玲はクレインの前に座り、アウラは立ったまま、近くの柱にもたれ掛かった。
「んで、ヴィンセル様?あなたは一体この大英帝国では何者なんですかねぇ?」
悪巧みをしているような笑顔を浮かべているアウラに思わずクレインは自分の腹部に手をあてた。
「なんだい?ヴィンセル様。お腹でも壊したのかい?甘党だからひ弱なんだよ君は~」
「貴様のせいだとなぜ気づかない・・・!」
歯ぎしりをする勢いでクレインが唸る様子をアウラはにやにやと見ていた。
「クレインはおちょくると楽しいねぇ」
「アウラ・・・」
呆れたような声をだした玲はTOPのミッションに参加するさいには常備しているタブレットを鞄の中から取りだし、痛む胃を押さえているクレインに手渡した。

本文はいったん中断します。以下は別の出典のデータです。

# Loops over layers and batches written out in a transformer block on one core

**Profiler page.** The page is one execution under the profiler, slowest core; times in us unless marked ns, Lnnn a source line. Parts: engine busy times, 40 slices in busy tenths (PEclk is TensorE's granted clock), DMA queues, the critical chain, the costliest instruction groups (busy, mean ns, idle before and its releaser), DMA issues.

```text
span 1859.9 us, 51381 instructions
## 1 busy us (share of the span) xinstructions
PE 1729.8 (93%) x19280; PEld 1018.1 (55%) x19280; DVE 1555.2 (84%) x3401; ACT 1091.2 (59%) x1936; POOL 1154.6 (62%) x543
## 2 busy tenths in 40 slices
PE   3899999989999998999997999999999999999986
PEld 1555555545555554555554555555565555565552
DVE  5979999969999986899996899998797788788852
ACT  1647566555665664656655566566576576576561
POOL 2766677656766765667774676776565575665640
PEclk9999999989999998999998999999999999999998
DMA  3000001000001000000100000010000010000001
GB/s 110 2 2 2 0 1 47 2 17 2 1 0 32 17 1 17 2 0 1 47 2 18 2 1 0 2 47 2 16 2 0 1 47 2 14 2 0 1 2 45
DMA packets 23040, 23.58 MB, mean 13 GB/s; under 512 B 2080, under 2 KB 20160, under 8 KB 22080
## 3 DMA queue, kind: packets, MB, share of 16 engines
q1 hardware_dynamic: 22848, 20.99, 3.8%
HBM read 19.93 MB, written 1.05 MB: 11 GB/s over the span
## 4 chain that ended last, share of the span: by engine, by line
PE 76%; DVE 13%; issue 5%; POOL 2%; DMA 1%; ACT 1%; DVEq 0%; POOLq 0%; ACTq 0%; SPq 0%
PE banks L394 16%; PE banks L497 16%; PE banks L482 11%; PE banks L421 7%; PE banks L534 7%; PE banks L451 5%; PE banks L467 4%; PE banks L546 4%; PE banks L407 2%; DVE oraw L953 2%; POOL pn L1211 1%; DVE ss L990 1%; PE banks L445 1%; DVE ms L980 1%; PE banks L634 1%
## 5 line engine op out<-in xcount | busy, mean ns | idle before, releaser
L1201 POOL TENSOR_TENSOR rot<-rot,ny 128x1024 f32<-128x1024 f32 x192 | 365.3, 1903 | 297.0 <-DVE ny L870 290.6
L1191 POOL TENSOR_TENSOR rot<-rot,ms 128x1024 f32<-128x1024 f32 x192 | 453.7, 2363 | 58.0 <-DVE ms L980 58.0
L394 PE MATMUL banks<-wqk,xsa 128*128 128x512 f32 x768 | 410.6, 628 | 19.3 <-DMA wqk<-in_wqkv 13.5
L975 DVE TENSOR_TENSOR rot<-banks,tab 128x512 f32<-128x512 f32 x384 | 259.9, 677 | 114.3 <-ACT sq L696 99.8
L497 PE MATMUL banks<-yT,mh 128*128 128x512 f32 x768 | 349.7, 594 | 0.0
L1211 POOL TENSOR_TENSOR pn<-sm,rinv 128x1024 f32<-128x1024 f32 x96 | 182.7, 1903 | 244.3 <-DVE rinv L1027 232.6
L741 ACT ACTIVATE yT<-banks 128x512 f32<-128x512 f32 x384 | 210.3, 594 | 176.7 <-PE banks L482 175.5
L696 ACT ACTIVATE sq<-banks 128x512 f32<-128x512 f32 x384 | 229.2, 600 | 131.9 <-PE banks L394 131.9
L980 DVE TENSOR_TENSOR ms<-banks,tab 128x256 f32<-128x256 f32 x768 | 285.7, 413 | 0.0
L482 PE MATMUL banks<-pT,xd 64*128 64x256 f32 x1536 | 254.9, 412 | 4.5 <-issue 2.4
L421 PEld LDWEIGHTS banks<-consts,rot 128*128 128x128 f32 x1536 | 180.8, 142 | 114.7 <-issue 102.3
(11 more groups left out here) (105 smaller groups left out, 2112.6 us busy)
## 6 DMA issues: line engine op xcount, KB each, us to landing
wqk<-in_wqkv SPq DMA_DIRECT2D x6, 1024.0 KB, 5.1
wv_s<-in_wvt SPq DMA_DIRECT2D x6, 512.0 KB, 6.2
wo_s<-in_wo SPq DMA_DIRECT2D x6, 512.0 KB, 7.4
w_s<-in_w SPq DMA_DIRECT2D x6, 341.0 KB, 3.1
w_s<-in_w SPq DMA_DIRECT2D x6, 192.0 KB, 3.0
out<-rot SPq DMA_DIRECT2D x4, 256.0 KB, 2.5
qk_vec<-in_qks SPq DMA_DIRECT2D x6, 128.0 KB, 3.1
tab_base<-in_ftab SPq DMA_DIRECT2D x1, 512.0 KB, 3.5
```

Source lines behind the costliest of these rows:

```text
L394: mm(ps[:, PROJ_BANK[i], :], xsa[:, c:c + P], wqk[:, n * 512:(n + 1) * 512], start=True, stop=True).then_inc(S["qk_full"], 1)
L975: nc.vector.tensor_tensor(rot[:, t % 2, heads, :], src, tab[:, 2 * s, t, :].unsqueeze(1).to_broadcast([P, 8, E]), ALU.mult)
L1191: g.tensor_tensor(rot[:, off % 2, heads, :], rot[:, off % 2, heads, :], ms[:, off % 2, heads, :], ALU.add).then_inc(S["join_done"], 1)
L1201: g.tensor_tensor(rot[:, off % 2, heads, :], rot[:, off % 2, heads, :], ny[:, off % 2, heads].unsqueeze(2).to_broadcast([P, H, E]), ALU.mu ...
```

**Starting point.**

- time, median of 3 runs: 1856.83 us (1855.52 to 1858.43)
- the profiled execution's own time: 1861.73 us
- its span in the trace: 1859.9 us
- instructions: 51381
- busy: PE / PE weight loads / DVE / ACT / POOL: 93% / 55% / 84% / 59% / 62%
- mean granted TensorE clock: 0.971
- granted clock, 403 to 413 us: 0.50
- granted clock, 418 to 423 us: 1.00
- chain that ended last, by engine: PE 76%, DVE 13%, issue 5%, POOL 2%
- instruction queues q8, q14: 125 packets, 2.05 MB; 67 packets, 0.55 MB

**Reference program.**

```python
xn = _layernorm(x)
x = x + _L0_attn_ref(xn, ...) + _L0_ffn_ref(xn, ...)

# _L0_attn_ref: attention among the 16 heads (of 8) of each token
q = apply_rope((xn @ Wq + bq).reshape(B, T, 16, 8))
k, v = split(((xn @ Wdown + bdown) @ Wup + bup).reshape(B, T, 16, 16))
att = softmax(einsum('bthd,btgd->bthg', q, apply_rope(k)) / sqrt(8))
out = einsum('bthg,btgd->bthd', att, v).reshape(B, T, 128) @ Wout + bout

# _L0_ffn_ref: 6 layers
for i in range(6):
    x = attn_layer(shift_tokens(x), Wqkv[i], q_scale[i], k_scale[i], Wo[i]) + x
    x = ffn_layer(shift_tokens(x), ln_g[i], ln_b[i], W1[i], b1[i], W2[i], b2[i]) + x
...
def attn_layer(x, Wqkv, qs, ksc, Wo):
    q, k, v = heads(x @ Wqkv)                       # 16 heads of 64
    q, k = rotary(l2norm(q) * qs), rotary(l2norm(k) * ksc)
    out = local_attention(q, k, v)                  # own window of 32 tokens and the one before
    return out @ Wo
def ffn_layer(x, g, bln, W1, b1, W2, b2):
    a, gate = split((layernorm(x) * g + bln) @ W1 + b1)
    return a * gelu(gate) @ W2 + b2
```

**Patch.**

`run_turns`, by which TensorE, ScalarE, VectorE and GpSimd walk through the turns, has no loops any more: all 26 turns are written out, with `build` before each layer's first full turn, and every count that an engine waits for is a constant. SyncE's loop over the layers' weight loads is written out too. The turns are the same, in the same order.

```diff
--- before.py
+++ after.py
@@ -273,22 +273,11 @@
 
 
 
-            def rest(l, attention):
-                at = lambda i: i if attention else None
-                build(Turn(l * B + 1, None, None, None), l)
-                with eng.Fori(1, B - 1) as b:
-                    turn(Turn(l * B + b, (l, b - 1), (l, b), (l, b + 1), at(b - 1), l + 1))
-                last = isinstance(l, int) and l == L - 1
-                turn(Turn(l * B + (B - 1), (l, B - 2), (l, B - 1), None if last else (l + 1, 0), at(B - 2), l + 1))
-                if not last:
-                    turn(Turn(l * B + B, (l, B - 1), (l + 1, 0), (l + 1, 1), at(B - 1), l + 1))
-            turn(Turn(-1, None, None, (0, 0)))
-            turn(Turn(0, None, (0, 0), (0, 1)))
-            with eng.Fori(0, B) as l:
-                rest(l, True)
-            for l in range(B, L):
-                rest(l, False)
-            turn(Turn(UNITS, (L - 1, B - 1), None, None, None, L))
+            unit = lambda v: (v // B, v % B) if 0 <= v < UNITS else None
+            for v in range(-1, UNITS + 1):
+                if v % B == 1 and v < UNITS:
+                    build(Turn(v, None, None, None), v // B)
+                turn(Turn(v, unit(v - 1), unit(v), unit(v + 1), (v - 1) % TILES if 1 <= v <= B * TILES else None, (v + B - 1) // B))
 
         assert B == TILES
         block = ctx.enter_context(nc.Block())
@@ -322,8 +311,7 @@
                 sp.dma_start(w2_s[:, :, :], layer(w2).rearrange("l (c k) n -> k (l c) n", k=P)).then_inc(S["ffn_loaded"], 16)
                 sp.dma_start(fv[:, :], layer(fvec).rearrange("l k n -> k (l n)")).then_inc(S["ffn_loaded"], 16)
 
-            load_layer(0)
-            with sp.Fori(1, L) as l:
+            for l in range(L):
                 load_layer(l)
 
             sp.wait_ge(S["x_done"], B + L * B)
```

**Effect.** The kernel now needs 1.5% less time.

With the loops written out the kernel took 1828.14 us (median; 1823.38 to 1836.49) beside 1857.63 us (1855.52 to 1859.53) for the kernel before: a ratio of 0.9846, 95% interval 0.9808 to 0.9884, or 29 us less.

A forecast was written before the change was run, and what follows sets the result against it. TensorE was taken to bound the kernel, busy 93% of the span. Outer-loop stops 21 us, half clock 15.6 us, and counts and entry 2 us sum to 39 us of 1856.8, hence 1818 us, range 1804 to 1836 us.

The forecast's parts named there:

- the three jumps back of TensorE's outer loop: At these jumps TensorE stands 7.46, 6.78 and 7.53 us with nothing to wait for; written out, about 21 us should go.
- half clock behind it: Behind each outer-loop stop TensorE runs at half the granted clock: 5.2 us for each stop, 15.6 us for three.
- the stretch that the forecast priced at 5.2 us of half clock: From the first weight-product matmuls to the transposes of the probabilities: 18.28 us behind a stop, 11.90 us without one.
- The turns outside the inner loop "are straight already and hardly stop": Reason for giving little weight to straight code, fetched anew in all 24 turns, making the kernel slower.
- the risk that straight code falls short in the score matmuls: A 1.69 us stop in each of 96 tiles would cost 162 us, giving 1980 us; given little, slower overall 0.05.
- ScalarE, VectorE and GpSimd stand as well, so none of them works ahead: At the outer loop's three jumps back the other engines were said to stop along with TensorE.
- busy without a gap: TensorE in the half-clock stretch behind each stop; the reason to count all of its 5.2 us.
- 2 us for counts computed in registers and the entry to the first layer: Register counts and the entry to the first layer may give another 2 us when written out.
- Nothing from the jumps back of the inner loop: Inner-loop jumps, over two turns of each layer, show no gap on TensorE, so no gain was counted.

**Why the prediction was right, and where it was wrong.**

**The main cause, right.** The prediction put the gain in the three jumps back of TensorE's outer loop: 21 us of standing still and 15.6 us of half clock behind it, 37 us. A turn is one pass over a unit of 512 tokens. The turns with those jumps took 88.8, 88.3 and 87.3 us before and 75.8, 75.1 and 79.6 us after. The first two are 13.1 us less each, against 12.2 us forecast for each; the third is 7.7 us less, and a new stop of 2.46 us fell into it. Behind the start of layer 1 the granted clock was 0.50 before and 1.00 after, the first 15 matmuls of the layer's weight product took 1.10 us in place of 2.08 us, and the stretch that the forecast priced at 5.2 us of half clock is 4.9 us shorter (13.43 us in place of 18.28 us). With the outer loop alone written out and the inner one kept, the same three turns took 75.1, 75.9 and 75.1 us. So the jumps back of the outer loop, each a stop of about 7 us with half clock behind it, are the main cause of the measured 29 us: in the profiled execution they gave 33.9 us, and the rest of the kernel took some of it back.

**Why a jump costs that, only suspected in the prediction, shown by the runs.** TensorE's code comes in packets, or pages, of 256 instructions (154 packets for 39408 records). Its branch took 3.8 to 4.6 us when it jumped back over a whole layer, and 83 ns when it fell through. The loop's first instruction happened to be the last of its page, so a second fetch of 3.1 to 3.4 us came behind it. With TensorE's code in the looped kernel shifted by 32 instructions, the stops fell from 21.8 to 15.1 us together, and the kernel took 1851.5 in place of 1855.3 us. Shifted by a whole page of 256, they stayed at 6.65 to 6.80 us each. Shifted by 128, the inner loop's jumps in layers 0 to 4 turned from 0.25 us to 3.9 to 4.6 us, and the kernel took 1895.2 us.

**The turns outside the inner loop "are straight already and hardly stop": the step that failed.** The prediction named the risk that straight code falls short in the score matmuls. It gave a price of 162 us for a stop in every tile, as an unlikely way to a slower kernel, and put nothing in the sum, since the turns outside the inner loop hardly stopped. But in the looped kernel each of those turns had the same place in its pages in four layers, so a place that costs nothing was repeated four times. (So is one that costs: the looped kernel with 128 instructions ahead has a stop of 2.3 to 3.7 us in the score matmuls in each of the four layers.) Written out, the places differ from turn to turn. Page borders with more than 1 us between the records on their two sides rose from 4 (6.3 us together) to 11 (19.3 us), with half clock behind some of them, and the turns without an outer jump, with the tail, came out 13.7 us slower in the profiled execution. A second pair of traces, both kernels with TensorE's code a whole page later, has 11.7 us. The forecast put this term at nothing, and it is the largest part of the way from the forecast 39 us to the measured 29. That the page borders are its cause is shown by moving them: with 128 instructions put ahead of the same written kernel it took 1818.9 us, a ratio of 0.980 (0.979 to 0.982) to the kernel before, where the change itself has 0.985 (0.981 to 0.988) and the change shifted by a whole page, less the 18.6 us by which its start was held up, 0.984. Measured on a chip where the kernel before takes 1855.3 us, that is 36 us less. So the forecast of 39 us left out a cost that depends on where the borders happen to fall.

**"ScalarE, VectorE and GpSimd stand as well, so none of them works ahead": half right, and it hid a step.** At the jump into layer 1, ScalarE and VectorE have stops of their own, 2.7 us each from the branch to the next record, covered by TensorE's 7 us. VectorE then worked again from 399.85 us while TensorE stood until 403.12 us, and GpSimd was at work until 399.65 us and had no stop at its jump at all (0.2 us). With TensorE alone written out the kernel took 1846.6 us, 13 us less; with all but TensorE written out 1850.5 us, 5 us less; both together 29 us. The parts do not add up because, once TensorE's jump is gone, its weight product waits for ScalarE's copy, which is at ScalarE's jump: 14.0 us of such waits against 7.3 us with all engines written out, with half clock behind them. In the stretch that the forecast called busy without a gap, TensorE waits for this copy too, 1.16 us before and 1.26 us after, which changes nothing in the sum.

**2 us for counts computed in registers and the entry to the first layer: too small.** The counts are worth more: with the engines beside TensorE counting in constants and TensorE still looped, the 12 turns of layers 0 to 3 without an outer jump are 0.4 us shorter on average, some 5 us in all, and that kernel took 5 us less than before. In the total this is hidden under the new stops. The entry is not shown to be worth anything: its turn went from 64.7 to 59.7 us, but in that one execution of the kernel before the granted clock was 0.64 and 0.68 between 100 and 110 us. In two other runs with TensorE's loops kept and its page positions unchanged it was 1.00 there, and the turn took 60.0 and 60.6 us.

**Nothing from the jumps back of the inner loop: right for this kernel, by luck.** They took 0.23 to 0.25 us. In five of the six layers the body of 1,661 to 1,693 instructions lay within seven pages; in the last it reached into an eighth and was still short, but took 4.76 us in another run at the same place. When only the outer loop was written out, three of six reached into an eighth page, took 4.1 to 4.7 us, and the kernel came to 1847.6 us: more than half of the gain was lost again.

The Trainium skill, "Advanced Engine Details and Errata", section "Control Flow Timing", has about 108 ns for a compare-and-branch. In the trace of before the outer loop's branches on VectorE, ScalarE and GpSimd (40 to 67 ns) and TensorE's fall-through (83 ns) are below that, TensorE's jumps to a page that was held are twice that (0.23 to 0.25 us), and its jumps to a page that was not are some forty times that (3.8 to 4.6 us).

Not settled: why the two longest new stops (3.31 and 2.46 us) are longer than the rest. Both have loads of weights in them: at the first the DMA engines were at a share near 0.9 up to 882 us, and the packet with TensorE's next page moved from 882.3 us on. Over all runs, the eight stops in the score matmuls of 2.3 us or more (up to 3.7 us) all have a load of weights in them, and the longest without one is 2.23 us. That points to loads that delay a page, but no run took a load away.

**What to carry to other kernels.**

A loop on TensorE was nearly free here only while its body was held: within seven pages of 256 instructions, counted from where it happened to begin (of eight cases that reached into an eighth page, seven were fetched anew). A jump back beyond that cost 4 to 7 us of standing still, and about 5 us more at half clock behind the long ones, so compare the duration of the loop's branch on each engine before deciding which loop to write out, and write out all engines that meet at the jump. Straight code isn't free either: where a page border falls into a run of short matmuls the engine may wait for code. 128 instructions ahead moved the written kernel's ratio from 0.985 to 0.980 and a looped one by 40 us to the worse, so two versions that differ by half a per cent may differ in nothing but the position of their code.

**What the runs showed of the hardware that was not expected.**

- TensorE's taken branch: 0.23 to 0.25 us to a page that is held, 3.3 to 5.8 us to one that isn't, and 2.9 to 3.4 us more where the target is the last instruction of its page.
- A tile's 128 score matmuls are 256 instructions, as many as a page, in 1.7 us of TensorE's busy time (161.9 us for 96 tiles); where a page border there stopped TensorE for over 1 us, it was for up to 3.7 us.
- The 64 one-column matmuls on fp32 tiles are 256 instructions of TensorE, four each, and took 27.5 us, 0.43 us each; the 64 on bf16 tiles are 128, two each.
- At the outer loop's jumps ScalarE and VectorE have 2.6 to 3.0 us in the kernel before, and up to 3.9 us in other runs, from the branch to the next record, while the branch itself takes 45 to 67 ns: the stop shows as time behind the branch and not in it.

クレインはすまない、と息も絶え絶えに言い、震える手でタブレットを掴み呑み込んだ。
ぐわりと目を見開いてから、ソファーに突っ伏した。
「相変わらず不味いが粉薬じゃないだけ救われるな・・・」
「良薬は口に苦しですよ」
「もっと苦くしたらどうだいレイ~?っと、彼が帰ってきたね」
アウラの台詞にクレインと玲がフロントの方を見てみると、副総支配人の姿があった。
「失礼致します。馬車の準備が整いました」
クレインはソファーに埋めていた身体をおこして立ち上がった。
エントランスからすぐ近くにある出入り口をフロアスタッフの人が開けると階段の脇に栗毛の二頭の馬がひいている馬車が待機していた。
馬車の種類はランドーである。四輪車であり貴族などの上流階級に好んで使用されている。
分かりやすく言えばシンデレラを王子の城まで送り迎えをしたカボチャの馬車だ。
乗馬従者が馬車の側に控えていた。そして副総支配人の方にちらりと視線を向けてからクレインに行き場を尋ねた。
「どちらまで行かれますか?」
「・・・そうだな。シティ付近で良い」
「かしこまりました」
「レイ、先に乗れ」
「あ、はい」
玲はクレインにエスコートされるように、馬車内に入り、ふかふかなソファーになっている所に腰をおろした。アウラも続けて座る。
ふわりと、甘い香りが鼻を擽って振り返ったが扉は閉められたあとだった。